Revisão obrigatória de hábitos
Reconhecido como o pesquisador que introduziu o termo no país, Marcelo Neri calcula que 9 milhões de pessoas foram incorporadas às classes D e E entre 2014 e 2018. Embora parte da população tenha descido degraus sociais, os patamares não retornaram aos do início dos anos 2000, quando 96,7 milhões de brasileiros estavam na base da pirâmide.
– Pensávamos que havíamos ido ao céu. Na realidade, estávamos no inferno e apenas chegamos à Terra – diz o diretor da FGV Social, departamento da Fundação Getulio Vargas. – Mas não foi uma tragédia, como poderíamos imaginar, dada a gravidade da crise.
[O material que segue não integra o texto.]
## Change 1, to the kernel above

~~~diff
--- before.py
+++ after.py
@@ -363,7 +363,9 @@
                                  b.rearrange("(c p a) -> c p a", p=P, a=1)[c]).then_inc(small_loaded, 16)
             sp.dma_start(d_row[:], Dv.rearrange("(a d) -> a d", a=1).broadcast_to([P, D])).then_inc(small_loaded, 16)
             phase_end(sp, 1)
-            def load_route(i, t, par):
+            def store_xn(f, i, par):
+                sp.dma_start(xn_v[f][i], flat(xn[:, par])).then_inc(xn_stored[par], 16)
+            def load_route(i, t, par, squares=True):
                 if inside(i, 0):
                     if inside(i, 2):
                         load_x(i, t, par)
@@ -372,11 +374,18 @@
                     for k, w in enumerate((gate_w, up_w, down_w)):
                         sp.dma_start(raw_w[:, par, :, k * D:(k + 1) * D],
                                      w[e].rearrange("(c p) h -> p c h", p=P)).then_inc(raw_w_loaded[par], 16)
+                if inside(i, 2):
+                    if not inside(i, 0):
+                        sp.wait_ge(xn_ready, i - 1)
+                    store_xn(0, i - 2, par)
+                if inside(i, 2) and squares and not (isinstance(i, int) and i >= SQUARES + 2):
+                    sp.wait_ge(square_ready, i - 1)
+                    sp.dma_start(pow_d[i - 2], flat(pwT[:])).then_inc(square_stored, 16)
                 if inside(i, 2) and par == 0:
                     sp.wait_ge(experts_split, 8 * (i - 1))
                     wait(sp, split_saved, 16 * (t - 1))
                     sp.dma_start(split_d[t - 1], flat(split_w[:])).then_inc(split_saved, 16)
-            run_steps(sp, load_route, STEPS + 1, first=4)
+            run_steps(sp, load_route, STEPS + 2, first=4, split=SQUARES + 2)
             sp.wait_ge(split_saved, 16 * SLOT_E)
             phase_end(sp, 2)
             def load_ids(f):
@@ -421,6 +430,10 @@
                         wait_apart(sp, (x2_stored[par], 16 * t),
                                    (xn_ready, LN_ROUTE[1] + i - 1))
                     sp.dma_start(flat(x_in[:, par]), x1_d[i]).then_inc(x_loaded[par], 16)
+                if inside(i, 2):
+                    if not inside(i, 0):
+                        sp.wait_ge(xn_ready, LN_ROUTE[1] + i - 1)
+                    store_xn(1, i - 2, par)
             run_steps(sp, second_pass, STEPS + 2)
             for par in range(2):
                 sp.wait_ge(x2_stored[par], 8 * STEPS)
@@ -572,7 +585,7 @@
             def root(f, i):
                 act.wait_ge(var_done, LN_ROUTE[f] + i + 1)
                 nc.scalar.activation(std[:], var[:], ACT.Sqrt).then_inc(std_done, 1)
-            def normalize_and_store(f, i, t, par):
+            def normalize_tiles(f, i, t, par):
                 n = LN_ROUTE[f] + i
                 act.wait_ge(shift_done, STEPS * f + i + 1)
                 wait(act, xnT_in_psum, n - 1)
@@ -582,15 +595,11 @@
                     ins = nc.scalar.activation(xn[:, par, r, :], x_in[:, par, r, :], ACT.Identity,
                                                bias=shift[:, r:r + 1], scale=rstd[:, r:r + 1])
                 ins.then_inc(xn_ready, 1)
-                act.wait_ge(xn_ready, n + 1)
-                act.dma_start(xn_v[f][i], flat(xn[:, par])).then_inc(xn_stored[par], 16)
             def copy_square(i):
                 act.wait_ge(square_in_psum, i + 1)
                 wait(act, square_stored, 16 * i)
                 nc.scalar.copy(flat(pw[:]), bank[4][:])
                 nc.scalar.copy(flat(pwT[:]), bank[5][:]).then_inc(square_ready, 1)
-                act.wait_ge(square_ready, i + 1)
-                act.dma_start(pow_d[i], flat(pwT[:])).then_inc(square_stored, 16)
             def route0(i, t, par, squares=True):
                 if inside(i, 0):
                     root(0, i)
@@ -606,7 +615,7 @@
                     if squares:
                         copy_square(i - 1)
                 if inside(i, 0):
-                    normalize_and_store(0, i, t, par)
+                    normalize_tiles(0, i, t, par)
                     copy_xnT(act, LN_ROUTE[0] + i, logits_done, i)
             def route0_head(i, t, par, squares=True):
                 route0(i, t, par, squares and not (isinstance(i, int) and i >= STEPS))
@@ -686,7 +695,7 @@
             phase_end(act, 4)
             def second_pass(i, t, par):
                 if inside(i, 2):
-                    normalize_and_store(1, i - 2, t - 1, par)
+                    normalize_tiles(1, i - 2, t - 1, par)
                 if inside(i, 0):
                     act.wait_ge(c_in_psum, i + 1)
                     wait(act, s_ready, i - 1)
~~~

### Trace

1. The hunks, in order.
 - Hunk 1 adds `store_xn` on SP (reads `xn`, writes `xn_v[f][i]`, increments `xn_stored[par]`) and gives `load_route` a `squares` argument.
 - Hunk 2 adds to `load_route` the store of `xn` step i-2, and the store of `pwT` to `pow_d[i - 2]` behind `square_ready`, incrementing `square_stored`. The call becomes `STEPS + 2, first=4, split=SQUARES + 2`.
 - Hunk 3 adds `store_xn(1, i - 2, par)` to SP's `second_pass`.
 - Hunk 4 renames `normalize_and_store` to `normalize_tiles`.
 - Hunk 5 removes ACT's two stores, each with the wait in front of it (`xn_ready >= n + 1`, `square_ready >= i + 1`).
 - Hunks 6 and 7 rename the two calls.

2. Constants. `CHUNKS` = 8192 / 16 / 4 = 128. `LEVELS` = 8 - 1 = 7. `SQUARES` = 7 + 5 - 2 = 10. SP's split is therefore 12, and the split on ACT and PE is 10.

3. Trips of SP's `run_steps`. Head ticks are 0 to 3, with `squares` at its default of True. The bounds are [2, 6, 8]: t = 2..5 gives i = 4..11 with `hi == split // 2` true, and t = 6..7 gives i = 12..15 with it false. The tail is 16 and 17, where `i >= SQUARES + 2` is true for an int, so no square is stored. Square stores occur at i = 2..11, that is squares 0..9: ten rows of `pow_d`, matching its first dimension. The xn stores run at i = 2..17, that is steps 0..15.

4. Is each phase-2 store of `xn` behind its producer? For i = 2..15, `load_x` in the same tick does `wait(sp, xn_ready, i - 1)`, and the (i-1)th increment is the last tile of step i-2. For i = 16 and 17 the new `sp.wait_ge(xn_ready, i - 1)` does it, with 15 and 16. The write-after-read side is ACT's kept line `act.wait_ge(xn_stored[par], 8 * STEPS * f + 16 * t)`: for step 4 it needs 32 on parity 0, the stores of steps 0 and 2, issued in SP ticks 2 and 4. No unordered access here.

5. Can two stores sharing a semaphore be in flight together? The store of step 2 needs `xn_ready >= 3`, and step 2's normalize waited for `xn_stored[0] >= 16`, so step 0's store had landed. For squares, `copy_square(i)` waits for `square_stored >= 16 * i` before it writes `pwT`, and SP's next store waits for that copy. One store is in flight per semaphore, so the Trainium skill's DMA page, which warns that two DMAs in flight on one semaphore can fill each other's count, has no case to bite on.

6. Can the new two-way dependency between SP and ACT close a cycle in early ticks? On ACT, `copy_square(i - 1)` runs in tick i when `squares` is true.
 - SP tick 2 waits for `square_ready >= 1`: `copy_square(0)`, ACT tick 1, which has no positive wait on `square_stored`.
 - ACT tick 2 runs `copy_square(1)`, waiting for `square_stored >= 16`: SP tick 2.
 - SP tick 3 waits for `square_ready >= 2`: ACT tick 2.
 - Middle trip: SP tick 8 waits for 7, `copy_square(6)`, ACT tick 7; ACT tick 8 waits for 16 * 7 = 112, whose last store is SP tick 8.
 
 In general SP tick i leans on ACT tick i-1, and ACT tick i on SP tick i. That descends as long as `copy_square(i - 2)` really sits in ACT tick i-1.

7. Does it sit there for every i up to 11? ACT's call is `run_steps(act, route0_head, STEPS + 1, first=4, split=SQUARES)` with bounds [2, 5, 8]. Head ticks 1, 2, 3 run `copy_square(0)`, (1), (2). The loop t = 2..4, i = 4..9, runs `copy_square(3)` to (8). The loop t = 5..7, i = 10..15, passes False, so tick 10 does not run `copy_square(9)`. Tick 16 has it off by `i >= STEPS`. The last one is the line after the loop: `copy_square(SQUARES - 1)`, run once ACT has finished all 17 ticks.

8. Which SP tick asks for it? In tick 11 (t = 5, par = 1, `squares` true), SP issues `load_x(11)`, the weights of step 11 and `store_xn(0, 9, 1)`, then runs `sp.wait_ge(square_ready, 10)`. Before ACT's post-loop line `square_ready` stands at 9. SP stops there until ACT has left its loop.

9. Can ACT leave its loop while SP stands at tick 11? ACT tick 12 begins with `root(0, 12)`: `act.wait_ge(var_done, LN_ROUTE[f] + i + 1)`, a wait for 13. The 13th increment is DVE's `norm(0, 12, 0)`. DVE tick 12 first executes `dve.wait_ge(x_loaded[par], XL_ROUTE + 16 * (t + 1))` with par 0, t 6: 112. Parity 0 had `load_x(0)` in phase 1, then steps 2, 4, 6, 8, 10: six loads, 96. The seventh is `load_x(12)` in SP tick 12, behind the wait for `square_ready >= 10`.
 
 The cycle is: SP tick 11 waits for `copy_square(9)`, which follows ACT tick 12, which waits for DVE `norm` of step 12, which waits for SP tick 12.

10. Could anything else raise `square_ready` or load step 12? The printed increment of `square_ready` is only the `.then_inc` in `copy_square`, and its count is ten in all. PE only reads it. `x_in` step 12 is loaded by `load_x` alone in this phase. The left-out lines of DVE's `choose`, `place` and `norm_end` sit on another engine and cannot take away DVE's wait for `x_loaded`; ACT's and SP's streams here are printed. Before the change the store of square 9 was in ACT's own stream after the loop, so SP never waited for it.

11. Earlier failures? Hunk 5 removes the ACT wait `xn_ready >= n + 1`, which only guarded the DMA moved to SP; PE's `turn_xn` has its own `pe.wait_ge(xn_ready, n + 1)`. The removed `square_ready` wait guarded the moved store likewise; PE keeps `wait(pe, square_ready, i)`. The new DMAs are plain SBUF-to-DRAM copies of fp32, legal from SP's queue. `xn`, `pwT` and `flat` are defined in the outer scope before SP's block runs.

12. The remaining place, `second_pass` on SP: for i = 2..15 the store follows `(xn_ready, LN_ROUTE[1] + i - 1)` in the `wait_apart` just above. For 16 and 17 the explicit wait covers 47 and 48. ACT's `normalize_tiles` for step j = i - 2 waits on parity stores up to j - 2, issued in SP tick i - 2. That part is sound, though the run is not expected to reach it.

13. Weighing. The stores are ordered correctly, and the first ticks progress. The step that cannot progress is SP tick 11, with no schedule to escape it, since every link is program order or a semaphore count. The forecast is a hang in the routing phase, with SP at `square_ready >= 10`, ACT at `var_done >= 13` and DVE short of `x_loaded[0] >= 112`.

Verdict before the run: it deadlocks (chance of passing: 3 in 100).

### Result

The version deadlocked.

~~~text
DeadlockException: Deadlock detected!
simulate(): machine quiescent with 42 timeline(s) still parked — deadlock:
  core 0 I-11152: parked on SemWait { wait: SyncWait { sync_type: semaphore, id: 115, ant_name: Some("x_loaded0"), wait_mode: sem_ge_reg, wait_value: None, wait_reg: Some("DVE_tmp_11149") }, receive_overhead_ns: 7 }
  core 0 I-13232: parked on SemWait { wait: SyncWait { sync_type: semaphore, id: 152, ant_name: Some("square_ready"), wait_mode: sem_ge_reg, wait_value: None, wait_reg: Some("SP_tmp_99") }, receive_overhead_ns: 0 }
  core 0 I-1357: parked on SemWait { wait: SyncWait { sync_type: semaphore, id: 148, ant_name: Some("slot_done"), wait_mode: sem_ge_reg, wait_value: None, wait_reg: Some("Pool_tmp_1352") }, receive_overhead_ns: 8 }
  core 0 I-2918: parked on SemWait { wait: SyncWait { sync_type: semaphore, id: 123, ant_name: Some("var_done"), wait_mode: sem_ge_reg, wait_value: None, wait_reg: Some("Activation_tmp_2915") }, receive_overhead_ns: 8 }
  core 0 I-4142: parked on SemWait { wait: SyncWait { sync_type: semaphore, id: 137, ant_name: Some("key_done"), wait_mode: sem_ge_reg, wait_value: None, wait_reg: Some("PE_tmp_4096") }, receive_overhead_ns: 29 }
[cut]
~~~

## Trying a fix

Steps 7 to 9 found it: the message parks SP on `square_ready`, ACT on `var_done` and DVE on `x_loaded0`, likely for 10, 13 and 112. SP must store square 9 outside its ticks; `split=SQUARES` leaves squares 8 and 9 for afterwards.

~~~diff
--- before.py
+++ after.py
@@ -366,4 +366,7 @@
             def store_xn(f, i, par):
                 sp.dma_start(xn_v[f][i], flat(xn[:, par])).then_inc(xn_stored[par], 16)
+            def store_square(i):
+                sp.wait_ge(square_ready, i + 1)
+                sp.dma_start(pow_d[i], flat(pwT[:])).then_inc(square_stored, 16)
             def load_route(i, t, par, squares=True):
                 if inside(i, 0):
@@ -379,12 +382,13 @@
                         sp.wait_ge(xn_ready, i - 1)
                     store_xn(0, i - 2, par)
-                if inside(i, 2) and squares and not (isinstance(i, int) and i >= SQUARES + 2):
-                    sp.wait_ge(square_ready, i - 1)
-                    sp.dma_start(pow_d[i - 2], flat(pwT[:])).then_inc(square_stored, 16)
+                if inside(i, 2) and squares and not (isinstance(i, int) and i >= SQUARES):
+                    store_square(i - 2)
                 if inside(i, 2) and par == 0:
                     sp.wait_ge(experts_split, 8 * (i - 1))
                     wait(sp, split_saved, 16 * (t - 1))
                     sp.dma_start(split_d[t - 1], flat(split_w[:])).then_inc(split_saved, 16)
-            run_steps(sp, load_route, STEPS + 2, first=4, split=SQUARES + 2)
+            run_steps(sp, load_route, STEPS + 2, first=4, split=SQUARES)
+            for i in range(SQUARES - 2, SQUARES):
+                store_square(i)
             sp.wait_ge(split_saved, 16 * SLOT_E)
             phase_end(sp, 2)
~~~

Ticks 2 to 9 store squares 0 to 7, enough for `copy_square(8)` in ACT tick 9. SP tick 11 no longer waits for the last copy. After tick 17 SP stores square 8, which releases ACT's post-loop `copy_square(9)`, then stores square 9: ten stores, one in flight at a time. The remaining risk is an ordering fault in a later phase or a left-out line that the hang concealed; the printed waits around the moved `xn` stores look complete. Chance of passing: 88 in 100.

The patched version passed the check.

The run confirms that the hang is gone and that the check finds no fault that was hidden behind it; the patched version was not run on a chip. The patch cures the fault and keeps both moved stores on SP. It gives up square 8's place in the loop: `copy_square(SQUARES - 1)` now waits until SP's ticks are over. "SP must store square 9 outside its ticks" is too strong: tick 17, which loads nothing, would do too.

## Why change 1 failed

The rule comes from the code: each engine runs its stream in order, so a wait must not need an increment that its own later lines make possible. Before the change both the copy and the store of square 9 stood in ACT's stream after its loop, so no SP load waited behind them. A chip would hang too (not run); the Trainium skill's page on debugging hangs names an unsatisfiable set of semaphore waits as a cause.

Nem todos os ganhos foram devolvidos, porque houve certa resiliência dessa classe.
Na vida de Jairo, o primeiro golpe veio em 2017, acompanhado da reforma trabalhista aprovada pelo governo Michel Temer. As mudanças na lei limitaram a jornada semanal em 48 horas, restringindo o porteiro a quatro dias de serviço em turnos de 12 horas. Antes contratado para escalas de domingo a sexta-feira, teve seu salário reduzido a quase metade.
Pensávamos que havíamos ido ao céu. Na realidade, estávamos no inferno e apenas chegamos à Terra.
MARCELO NERI
Diretor da FGV Social
Jairo revisou hábitos e eliminou despesas. Endividado, substituiu a carne vermelha por frango, diminuiu o uso do forno elétrico e da secadora de roupas e adiou o plano de usar um smartphone. Morando no mesmo apartamento, ainda tem pela frente 120 prestações de R$ 237 mensais do financiamento habitacional, que agora tenta negociar com a Caixa para abater do saldo remanescente do FGTS. Também conta com o suporte de amigos – no mês passado, um deles lhe deu um botijão de gás.
– As pessoas da minha classe social estão ganhando menos. E, se quiserem trocar de emprego, não têm opção. Eu não sei o que vai acontecer daqui para a frente, nem sei se vou conseguir pagar o apartamento – afirma Jairo.
Responsável pela Critério Brasil, pesquisa que desde a década de 1960 classifica os estratos sociais do país, Luis Pilli mapeou o encolhimento das classes A e B, empurradas ladeira abaixo pela crise. O levantamento realizado pela Associação Brasileira de Empresas de Pesquisa (Abep), considerando variáveis como acesso a bens duráveis e nível de escolaridade do chefe de família, aponta que 4,2 milhões de domicílios adentraram nas classes C, D e E até 2018.
– Desde então, a economia vai, mas não vai. Percebemos certa estabilidade na distribuição das classes econômicas após uma piora. O pior passou, mas ainda não melhorou. Hoje, a situação do país está melhor do que na década de 1990, mas pior do que nos anos 2000 – avalia Pilli.
Em análises internas, o pesquisador do Instituto de Pesquisa Econômica Aplicada (Ipea) Rafael Osório identificou um deslocamento temporário na dinâmica de classes do país. De acordo com o sociólogo, parte da classe C tem oscilado para as camadas D e E em determinados trimestres, retornando em outros.
– Há pessoas na pobreza de forma crônica, mas a maioria a vive de forma temporária, transitando para dentro e para fora. Essa franja imediatamente acima dos pobres chamada de classe C volta e meia entra nessa. São pessoas com dificuldades para manter seu padrão de vida – diagnostica Osório.
– Parte do nosso mau humor coletivo está nessa perspectiva real de baixar o nível de vida. Para quem subiu à classe C, a perspectiva é de retorno à pobreza.